For the example of an order containing the following files:

$ ls -l TRACKING_2019-07-18T16:45:25.528253_h063v052/
LANDSAT_LC08_C01_T1_SR_h062v053_2012-01-01_2017-01-01.json
LANDSAT_LC08_C01_T1_SR_h062v053_2012-01-01_2017-01-01-0000000000-0000001024.tif
LANDSAT_LC08_C01_T1_SR_h062v053_2012-01-01_2017-01-01-0000001024-0000002048.tif
LANDSAT_LC08_C01_T1_SR_h062v053_2012-01-01_2017-01-01-0000001024-0000003072.tif
LANDSAT_LC08_C01_T1_SR_h062v053_2012-01-01_2017-01-01-0000001024-0000003072.tif
LANDSAT_LC08_C01_T1_SR_h062v053_2012-01-01_2017-01-01-0000002048-0000000000.tif
LANDSAT_LC08_C01_T1_SR_h062v053_2012-01-01_2017-01-01-0000002048-0000003072.tif
...
LANDSAT_LC08_C01_T1_SR_h062v053_2017-01-01_2022-01-01.json
LANDSAT_LC08_C01_T1_SR_h062v053_2017-01-01_2022-01-01-0000000000-0000001024.tif
...
LANDSAT_LE07_C01_T1_SR_h062v053_1997-01-01_2002-01-01.json
...

The usage,

$ cedar convert TRACKING_2019-07-18T16:45:25.528253_h063v052/

Would convert 10 pairs of pre-ARD metadata and image (pieces) into 10 NetCDF4 files.

By comparison, the usage,

$ cedar convert TRACKING_2019-07-18T16:45:25.528253_h063v052/LANDSAT_LC08_C01_T1_SR_h062v053_2012-01-01_2017-01-01.json

Would convert a single pre-ARD image and metadata pair to a single NetCDF4 file.

Advanced Usage

The cedar convert program has the ability to run in parallel by taking advantage of the Dask and (optionally) Distributed libraries and their integrations with the XArray library. This parallel processing option is designed to be almost invisible to the user, who only has to specify the type of Dask scheduler and the number of workers they want to use as a command line option.

For example, to choose the multiprocessing scheduler with 2 processes, you can run cedar convert as:

$ cedar convert \
    --executor processes 2 \
    TRACKING_2019-07-18T16:45:25.528253_h063v052

The distributed scheduler is often more desireable because of the debugging information it can provide through its Bokeh status page. To use the Distributed scheduler locally,

$ cedar convert \
    --executor distributed 2 \
    TRACKING_2019-07-18T16:45:25.528253_h063v052

This usage will start a distributed.LocalCluster with 2 workers, as described in the documentation for using Distributed on a single machine.

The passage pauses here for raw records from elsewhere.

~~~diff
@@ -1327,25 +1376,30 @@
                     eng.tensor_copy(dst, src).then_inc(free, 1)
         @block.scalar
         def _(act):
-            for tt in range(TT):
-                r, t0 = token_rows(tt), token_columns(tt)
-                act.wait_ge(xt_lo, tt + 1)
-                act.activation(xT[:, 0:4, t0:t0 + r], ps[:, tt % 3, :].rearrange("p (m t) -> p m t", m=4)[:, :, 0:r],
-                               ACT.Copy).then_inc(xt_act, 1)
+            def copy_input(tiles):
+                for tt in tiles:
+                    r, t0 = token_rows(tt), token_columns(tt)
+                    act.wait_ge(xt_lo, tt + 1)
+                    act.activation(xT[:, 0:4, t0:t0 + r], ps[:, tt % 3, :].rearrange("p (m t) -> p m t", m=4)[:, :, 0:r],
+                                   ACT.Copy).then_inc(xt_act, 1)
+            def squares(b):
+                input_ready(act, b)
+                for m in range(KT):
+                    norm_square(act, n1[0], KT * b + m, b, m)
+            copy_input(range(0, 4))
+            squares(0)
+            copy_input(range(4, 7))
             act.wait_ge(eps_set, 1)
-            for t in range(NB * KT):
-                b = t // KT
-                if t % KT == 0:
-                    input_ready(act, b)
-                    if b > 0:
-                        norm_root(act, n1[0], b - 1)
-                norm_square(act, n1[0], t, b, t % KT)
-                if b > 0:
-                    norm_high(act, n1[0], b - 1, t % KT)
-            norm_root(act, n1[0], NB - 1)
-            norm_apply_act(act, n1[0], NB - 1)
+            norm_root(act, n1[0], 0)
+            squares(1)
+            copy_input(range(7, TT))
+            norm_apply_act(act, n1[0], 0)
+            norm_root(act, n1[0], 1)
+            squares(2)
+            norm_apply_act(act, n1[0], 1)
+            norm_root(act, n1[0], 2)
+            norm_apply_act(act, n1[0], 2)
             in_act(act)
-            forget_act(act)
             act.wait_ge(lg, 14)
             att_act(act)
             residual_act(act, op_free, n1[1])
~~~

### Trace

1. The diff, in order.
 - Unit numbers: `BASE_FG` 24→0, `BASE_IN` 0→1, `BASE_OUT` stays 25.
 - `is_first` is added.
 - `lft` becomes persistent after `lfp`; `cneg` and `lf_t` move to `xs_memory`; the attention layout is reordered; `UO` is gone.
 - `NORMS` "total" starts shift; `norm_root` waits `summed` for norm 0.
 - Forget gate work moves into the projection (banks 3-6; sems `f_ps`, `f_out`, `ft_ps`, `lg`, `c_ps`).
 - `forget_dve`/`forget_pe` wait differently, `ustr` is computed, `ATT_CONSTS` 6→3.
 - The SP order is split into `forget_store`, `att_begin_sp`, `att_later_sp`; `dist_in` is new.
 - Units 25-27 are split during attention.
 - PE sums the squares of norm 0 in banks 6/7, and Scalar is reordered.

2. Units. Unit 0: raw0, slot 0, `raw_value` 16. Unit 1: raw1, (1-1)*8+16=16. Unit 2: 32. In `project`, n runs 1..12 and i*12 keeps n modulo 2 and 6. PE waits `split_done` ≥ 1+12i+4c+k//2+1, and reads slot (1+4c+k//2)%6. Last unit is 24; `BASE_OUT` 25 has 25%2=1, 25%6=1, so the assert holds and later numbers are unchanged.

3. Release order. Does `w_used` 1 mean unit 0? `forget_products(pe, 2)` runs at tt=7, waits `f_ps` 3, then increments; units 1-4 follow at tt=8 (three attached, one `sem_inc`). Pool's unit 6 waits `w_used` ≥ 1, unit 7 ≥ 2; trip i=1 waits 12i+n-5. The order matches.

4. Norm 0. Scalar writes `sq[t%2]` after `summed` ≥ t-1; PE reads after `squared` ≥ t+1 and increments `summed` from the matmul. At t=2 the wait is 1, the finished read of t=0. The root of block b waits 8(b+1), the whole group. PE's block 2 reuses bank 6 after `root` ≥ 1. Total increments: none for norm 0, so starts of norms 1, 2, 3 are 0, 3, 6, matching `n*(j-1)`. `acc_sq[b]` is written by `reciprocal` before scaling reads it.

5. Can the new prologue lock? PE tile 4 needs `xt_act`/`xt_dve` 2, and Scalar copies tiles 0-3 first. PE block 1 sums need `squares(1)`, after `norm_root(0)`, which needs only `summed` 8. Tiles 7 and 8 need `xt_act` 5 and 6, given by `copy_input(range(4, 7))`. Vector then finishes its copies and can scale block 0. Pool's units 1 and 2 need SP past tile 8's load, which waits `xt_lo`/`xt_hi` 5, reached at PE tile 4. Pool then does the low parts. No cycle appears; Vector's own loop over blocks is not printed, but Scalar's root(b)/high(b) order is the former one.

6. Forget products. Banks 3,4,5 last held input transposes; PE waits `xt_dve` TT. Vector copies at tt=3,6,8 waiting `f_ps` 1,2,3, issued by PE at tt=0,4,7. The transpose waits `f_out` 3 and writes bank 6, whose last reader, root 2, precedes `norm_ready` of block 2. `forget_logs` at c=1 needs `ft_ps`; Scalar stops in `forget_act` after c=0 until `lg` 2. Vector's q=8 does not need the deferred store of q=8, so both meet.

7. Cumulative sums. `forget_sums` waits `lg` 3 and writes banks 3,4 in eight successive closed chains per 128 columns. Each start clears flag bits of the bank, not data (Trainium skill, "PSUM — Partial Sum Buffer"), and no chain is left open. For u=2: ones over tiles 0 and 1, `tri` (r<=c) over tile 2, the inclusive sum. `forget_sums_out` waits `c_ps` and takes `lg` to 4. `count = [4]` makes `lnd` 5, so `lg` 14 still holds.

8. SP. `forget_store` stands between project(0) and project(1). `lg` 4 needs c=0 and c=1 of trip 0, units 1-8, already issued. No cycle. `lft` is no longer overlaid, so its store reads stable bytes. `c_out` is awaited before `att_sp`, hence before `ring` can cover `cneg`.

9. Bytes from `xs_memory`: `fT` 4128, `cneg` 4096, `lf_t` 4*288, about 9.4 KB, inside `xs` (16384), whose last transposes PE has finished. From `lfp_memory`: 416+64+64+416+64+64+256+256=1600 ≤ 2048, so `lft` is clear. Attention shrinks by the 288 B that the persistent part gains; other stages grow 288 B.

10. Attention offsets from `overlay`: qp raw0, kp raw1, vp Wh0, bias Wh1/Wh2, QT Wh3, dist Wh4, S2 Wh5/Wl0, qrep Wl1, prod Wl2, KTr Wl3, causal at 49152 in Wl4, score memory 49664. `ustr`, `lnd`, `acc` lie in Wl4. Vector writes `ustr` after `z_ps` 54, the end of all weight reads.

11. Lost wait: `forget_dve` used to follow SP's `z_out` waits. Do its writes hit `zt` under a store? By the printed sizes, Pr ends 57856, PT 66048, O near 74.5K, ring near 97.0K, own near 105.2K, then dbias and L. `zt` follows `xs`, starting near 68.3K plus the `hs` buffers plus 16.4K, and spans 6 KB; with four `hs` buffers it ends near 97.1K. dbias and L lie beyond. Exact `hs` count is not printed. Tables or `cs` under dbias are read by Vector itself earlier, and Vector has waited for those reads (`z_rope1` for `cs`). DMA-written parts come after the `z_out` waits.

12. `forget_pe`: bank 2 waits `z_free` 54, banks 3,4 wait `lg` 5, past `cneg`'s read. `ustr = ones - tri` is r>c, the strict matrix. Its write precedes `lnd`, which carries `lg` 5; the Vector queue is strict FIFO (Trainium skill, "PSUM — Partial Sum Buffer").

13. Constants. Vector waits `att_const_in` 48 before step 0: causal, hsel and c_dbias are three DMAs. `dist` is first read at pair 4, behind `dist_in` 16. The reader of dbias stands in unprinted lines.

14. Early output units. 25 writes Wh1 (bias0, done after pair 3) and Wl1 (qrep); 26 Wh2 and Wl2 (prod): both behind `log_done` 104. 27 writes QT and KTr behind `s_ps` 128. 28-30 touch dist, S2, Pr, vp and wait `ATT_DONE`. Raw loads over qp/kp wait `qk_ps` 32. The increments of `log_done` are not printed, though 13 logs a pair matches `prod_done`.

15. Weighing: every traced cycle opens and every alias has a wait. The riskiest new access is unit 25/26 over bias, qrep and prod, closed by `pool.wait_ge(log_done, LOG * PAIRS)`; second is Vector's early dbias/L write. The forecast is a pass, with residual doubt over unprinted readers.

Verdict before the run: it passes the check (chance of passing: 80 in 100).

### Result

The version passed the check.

You may also wish to connect to an existing Dask Distributed cluster, which you can do by specifying the scheduler IP address and port instead of the number of workers:

$ cedar convert \
    --executor distributed HOSTNAME:PORT \
    TRACKING_2019-07-18T16:45:25.528253_h063v052

For more information about the choice Dask schedulers, please visit their Scheduler Overview documentation.

Note

The computation involved in converting pre-ARD to ARD is primarily either decompressing the pre-ARD or compressing and writing the ARD to the NetCDF. Because of the way we are writing the NetCDF files, we are not able to do concurrent writes without passing a file lock. As such, the conversion process does not currently benefit from parallel processing as much as it could if we could do parallel writes like other formats support (e.g., Zarr). You are strongly encouraged to analyze the performance benefits of parallel processing before running the program in parallel over your all of your data.

Tips

  • When specifying the ARD destination directory (either in the configuration file or by overriding using cedar convert --dest DEST), you may wish to use an environment variable for the root destination directory. This variable will be expanded before determining the destination path. Using environment variables is common for batch processing because it allows you to manipulate variables or other data without modifying the config file.